Trim Galore¶
Trim Galore is a wrapper script to automate quality and adaptor trimming as well as quality control, with functionality to remove biased methylation positions for Reduced Representation Bisulfite-Seq sequence files.
Trim Galore is available as a module on Apocrita.
Usage¶
To run the default installed version of Trim Galore, simply load the trimgalore
module:
module load trimgalore
For usage documentation, run trim_galore -help
.
Example job¶
Serial job¶
Here is an example job running on 9 cores and 9GB of memory:
#!/bin/bash
#$ -cwd
#$ -j y
#$ -pe smp 9
#$ -l h_rt=1:0:0
#$ -l h_vmem=1G
module load trimgalore
trim_galore input.fastq \
--fastqc \
--cores 2 \
--fastqc_args '--nogroup --outdir outdir' \
--output_dir outdir
Notice from the manual regarding optimal core requests
Actual core usage: It should be mentioned that the actual number of cores used is a little convoluted.
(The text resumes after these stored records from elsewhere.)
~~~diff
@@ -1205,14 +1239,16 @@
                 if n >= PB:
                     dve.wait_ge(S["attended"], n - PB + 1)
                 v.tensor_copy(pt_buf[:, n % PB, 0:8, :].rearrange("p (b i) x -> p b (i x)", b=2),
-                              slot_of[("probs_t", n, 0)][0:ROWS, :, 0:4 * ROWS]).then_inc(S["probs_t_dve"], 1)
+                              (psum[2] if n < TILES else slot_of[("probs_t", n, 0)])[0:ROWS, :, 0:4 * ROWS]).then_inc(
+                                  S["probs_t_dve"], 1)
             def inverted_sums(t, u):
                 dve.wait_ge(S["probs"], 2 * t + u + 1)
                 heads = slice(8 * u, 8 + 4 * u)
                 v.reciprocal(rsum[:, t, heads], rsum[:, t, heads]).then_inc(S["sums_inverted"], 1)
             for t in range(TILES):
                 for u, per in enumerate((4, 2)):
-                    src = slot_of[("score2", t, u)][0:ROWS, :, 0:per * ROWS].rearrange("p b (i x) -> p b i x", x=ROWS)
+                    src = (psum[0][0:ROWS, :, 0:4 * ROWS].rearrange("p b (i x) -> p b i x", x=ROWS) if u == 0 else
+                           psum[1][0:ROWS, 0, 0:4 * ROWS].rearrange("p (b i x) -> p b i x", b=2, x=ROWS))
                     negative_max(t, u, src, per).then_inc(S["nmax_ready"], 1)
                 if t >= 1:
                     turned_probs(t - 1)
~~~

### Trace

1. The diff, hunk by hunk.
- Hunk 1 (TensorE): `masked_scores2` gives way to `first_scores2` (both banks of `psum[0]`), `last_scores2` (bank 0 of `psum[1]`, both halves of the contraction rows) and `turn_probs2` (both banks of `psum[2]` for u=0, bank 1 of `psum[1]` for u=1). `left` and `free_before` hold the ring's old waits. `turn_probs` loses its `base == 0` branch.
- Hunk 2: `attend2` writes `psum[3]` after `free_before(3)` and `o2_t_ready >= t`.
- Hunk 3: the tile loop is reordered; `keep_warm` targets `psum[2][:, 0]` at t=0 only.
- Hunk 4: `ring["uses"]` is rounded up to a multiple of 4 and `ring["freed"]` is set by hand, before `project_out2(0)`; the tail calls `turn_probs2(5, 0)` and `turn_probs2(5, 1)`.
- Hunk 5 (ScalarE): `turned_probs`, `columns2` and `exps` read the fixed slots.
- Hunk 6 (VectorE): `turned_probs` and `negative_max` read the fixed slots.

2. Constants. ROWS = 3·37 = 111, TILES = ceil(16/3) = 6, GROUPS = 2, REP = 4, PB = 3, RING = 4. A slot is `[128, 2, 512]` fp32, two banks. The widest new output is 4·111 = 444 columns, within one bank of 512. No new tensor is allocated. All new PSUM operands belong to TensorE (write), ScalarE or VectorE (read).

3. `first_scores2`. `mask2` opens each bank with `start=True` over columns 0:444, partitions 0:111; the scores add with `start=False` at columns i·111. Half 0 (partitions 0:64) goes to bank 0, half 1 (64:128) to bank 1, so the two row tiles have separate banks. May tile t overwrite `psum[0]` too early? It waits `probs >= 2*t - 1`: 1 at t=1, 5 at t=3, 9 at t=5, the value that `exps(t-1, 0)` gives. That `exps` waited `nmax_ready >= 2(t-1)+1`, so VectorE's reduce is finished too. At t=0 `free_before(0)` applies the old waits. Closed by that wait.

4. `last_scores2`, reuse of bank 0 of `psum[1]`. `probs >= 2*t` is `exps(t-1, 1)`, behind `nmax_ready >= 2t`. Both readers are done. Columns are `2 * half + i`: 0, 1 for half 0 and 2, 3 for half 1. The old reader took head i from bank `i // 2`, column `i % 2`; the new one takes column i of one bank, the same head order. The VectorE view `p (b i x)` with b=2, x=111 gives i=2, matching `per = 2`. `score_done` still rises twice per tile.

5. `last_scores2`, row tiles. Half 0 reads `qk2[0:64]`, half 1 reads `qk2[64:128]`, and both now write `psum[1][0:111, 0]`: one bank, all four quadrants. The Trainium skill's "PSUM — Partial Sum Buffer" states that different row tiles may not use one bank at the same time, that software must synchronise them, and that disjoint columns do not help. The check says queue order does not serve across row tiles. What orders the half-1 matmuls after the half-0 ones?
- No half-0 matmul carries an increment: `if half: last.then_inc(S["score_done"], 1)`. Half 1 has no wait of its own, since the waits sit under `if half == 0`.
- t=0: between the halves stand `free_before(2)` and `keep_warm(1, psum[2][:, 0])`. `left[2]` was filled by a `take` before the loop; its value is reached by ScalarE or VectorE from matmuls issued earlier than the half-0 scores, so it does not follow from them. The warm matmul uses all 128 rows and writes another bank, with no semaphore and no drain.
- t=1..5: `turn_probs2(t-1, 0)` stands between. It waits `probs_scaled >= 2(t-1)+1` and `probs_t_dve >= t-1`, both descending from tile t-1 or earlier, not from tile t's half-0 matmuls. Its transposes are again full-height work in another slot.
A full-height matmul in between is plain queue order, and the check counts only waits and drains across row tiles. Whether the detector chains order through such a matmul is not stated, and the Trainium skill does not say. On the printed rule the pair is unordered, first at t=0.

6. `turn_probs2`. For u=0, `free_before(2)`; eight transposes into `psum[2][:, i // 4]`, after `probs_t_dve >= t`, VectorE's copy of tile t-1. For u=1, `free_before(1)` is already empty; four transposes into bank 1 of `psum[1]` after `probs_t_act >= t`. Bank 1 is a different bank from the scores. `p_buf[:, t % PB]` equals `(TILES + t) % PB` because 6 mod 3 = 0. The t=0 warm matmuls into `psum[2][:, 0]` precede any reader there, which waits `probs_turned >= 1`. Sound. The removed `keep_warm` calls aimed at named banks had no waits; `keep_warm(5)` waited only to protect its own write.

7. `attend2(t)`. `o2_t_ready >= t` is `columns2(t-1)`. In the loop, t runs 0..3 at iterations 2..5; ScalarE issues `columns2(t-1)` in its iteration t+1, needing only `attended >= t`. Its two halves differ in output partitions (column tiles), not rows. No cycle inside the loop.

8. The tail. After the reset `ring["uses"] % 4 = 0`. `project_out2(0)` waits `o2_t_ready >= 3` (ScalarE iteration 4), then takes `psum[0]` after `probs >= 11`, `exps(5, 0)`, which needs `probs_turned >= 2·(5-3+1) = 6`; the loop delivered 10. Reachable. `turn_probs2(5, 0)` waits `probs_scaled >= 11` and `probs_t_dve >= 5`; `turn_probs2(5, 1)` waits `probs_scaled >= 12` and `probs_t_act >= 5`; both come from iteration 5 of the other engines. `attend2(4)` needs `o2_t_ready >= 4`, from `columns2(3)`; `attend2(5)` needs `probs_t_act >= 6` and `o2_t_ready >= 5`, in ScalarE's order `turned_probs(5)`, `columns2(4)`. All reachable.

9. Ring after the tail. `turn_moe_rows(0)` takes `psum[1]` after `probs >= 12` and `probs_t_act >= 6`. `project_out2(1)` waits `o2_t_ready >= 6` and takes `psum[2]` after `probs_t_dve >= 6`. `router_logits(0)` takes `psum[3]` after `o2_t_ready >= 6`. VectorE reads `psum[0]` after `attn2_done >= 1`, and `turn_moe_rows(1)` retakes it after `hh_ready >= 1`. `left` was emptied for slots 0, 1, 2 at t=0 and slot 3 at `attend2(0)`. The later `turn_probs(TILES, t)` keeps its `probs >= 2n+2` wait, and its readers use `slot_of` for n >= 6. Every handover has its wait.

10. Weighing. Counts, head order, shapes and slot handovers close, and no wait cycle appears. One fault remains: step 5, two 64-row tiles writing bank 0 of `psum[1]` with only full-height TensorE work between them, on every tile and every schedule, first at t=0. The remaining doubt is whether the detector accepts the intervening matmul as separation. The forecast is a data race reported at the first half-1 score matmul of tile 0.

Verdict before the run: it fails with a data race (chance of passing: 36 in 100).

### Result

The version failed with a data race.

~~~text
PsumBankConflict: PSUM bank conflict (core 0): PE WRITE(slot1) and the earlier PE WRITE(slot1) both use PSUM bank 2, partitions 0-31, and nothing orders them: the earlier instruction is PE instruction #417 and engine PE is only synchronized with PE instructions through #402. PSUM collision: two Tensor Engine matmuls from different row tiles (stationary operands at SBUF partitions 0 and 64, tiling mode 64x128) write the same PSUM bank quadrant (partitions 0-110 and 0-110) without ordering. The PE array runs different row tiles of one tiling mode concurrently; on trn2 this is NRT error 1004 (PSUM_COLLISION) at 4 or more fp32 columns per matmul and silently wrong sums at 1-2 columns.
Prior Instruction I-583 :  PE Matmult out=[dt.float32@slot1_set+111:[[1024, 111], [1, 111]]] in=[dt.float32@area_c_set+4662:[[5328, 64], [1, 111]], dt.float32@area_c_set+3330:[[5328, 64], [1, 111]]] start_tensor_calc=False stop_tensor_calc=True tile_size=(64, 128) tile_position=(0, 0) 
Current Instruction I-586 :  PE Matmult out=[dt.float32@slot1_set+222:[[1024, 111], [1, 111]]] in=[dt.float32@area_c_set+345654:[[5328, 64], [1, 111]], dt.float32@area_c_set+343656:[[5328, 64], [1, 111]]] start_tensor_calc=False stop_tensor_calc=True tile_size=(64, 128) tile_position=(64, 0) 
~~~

Assuming that Python 3 is used and pigz is installed, --cores 2
would use
2 cores to read the input (probably not at a high usage though), 2 cores to
write to the output (at moderately high usage), and 2 cores for Cutadapt
itself + 2 additional cores for Cutadapt (not sure what they are used for)
+ 1 core for Trim Galore itself.
So this can be up to 9 cores, even though most of them won't be used at 100% for most of the time.
Paired-end processing uses twice as many cores for the validation step.
--cores 4
would then be: 4 (read) + 4 (write) + 4 (Cutadapt) + 2 (extra
Cutadapt) + 1 (Trim Galore) = 15. It seems that --cores 4
could be a
sweet spot, anything above has diminishing returns.
Based on this information, we recommend that if you are running repeat tasks
with Trim Galore, you check the efficiency of your completed jobs with the
jobstats
command and adjust your requested core count appropriately.